Certain powers had made the law jump through hoops to keep him inside for almost the full seven years, but it was only when he got out of prison that Tam realised the full extent of the price to be paid. He had walked, like bloody Rip van Winkle, unsteadily and in weeping disbelief, from the bus stop and through the scheme to the old house. That was when he realised that jail had just been where they kept him while they got his real punishment ready. He had known about it, heard the tearful and increasingly blameful bulletins from Sadie in letters and visits. Pressure, strain, and inevitably, disintegration. But when he heard it, it was just news from the other world, the one he'd been banished from. His world stayed the same, and with his emotions frozen and anaesthetised, the only meaning the other world had existed purely in the words from Sadie's mouth and the letters on the page. Just 128

stories.

What he had shut out, what he couldn't afford to face during all those years inside, was that the world Sadie's words created was the world he would have to live in later. The one he used to live in hadn't been taken away for a time decided by the judge. It was gone forever.

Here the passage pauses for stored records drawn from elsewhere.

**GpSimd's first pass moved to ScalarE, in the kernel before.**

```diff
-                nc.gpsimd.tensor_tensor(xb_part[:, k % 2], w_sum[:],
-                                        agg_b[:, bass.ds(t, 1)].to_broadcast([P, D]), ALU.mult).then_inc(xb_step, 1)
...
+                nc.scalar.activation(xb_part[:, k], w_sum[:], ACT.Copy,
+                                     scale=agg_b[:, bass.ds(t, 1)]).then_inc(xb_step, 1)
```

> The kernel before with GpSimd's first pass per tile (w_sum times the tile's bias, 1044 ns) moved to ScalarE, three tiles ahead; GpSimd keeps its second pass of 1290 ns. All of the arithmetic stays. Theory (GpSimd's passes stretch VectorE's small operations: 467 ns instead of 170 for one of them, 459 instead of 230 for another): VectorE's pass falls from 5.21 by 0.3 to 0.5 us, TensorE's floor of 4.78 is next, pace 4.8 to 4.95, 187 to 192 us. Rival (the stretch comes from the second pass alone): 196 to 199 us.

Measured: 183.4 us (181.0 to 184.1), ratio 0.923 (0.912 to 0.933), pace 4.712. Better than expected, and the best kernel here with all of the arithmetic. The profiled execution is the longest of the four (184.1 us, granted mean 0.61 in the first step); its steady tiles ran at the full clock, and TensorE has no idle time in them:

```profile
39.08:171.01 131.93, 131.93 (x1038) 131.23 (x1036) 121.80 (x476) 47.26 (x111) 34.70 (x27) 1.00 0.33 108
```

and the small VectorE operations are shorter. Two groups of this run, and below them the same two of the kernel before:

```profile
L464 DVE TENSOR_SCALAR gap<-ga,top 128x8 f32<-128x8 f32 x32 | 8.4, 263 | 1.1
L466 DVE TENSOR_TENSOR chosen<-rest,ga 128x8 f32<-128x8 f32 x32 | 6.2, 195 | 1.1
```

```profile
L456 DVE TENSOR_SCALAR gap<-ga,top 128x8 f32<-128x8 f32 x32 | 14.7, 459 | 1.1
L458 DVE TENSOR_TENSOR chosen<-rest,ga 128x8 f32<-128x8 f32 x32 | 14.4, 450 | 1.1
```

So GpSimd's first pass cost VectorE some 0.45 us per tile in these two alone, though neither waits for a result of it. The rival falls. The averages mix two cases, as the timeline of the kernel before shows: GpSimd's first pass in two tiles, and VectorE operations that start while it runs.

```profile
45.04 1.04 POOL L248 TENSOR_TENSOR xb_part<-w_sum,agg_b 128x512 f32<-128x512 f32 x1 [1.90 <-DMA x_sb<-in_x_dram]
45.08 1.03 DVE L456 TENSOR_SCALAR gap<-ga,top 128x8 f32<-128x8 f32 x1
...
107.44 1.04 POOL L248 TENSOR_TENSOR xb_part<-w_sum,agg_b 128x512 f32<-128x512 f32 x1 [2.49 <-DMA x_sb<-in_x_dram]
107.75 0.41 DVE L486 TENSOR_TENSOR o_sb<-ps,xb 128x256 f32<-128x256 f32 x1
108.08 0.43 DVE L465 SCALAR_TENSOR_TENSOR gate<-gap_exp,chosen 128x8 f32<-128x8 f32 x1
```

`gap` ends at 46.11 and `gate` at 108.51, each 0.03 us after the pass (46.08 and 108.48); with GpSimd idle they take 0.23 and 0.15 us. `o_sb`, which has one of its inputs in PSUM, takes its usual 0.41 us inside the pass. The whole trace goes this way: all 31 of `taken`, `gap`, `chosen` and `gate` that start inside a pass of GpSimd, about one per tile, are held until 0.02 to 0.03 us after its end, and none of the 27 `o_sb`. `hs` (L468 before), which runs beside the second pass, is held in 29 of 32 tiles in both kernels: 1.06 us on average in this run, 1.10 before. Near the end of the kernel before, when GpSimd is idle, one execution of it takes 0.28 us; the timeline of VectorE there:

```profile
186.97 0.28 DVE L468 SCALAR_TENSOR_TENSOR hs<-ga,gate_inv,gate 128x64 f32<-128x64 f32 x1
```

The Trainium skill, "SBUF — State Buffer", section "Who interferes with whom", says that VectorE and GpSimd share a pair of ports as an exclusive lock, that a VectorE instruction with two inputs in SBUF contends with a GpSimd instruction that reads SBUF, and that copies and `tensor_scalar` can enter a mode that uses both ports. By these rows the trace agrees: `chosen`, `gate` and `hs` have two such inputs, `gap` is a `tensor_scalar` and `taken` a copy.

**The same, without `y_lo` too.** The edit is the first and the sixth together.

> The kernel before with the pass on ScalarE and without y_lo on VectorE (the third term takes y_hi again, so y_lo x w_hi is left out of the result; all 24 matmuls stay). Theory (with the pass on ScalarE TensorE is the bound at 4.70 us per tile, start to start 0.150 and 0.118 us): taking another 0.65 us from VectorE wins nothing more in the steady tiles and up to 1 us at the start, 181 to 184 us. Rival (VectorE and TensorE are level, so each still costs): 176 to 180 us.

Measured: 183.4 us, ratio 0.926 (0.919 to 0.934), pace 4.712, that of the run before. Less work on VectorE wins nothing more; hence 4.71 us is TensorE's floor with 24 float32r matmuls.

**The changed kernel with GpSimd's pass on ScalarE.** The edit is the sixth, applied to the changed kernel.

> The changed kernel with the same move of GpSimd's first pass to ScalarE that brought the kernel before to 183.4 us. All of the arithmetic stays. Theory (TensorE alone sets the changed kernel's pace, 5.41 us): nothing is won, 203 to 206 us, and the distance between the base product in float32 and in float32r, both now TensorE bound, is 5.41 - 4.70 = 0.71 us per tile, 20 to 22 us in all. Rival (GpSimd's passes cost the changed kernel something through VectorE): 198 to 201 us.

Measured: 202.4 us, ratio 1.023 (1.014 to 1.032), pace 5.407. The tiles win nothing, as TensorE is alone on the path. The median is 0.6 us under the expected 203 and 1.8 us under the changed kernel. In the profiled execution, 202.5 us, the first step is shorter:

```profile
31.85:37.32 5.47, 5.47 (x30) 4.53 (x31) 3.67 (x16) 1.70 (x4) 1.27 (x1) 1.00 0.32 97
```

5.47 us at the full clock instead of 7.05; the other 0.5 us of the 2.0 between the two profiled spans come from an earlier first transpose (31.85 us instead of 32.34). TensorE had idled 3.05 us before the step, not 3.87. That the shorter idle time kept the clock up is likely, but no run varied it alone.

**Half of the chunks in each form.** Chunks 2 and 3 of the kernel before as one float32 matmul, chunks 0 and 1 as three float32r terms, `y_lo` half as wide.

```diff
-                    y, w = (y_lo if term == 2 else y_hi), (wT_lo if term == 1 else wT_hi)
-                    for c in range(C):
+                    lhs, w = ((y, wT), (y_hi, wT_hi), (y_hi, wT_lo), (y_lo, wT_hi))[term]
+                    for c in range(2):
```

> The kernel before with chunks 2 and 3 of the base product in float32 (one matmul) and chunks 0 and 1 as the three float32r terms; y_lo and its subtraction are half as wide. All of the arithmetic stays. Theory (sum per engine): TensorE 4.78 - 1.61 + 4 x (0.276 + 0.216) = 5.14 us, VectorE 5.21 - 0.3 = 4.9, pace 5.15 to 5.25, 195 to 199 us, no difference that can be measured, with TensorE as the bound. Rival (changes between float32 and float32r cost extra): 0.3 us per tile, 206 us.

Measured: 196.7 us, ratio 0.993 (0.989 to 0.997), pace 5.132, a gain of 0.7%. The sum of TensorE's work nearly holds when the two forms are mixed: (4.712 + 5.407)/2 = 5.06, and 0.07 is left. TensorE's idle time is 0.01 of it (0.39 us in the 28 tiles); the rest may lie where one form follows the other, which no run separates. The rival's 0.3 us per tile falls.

The scheme looked like Sarajevo without the tanks. Chipboard seemed to have become a popular alternative to glass in a great many of the window frames, enjoying the same insulation qualities at a lower price, but perhaps sacrificing a certain degree of transparency. However, glass itself had not gone out of fashion; rather it was now employed as a road surface material, making the streets glisten and sparkle, kaleidoscopically reflecting the blue flashing lights of the patrol cars and ambulances. Stray dogs snapped angrily at each other in the overgrown gardens, where the balding and broken hedges slumped above walls daubed with slogans uniformly promising violence and retribution against various groups or individuals for unspecified transgressions.